Working with the palest of excuses
You’ve never seen me go white, have you?
You know… white.
As a sheet.
You might say that it’s pigmentally impossibly.
But, I assure you… there have been one or two times in my life when I’ve felt the blood drain clear out of my face.
The last time was about 25 years ago.
I was sitting in front of President Mann, the ecclesiastical leader responsible for 8 churches in West/East Sussex. Think ‘Bishop’, and you’ll get the idea.
“David” he smiled.
“We’d like you to accept the assignment to oversee part of our very successful Youth Programmes.”
“You’ll be responsible for developing leadership and teaching skills in the Young Women’s Programme”.
“Great!” I said. “Just up my street.”
“Yes, I know.” he continued.
“That will also mean that you represent me, as the Presiding Minister over all of their events and activities, during the next three years.”
“Oh, right.” I hesitated. “Such as…?”
“Well, your first assignment is the week-long Young Women’s Camp… in Wales.”
“But President.” Here’s the white-as-a-sheet bit. “I hate camping. Hate it!
I’ve suffered two disastrous attempts. And I hate it.”
Then he smiled.
That “Are-we-really-going-discuss-this?” smile.

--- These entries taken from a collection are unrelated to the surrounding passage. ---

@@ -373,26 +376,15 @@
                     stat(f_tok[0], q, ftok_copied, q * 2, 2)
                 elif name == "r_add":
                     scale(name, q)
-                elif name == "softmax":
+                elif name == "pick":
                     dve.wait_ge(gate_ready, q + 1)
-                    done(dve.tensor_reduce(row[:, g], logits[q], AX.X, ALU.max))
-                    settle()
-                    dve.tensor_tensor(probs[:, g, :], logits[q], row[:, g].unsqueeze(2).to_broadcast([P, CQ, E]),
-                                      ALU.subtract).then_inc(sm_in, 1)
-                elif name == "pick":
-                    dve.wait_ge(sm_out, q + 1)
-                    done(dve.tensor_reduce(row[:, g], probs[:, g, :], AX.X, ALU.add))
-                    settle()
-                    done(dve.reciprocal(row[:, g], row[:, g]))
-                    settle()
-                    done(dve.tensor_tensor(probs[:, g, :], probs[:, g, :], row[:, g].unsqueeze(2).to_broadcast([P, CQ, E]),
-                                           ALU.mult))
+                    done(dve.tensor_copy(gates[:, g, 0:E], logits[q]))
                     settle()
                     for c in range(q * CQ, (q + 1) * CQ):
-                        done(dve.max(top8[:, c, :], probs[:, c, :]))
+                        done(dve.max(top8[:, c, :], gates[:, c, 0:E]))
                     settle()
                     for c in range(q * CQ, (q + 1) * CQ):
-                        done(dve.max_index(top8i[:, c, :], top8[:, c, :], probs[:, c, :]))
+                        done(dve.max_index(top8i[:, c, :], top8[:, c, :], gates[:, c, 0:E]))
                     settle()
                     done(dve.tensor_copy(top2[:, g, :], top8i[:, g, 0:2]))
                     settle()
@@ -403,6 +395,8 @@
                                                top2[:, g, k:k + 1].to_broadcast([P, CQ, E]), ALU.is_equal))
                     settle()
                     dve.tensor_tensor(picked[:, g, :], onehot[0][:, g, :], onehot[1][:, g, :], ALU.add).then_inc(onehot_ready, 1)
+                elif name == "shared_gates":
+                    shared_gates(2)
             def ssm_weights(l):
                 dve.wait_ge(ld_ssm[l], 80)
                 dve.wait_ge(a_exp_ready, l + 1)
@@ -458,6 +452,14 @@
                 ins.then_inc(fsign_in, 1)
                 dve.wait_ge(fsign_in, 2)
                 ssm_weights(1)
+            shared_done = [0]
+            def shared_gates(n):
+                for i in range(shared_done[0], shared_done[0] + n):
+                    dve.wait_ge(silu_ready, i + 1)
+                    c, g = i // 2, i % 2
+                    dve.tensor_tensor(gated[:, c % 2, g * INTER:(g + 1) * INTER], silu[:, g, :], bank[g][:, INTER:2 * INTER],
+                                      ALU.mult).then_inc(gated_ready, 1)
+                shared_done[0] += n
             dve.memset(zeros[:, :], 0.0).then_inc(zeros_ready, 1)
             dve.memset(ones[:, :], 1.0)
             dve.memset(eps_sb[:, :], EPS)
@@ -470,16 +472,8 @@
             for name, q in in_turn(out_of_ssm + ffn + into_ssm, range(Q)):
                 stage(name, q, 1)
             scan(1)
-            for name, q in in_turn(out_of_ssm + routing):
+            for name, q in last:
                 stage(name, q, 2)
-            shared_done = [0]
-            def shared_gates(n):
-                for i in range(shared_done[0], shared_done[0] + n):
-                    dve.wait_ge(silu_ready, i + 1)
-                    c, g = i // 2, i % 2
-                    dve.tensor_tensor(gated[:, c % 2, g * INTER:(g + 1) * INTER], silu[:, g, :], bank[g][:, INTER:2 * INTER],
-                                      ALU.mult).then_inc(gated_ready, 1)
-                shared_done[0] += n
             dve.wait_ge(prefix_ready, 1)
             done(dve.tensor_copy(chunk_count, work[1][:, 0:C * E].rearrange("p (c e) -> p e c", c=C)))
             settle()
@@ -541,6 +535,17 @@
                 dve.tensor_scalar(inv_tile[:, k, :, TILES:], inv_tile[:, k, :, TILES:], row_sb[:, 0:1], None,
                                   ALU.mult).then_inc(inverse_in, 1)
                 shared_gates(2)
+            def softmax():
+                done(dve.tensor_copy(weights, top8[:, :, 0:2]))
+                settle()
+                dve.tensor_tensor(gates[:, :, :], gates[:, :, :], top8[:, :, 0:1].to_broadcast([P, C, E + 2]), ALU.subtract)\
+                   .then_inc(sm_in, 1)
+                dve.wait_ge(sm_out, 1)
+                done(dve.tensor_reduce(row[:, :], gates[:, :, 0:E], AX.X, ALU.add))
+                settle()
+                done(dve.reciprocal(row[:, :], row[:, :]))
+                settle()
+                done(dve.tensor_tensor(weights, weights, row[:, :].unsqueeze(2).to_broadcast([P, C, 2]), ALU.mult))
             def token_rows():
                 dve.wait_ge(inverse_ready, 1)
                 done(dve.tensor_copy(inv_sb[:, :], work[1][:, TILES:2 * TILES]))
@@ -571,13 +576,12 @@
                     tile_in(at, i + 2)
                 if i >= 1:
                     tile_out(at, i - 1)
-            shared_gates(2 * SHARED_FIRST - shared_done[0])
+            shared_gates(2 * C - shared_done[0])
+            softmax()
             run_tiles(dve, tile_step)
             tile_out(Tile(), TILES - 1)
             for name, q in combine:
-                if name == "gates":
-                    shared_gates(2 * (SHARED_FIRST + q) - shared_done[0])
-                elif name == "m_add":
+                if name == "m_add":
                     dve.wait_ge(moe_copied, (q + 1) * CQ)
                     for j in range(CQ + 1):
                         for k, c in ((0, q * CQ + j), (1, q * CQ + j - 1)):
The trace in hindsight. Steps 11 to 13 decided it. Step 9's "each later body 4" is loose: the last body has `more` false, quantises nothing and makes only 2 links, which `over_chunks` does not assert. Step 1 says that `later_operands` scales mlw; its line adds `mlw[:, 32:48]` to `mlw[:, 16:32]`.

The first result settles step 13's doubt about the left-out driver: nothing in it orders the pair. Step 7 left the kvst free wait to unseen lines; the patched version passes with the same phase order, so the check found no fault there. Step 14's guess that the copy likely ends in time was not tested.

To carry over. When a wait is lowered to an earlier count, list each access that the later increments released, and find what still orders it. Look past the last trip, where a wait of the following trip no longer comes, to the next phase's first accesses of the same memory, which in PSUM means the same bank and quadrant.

One month later I found myself seven hours drive away, on Wilks’s farm in West Wales.
The scenery bathed my soul and took my breath away.
But one week, with 50 energetic, mouthy, unfairly-bright teenage girls?
With five children, you get used to a home regularly made chaotic by PMT.
That week – the first of six years of camps – proved a glorious Baptism By Fire.
There were snake bites, dashes to hospital, broken fingers… PMT… torn ankles. diarrhoea…
There was cliff-walking, cliff-abseiling, cliff-jumping (don’t ask)…PMT…
kayaking, water fights, flour fights, midnight hikes, Hunt the Dragon (the Dragon is Wilks’s tractor. Don’t tell the parents)…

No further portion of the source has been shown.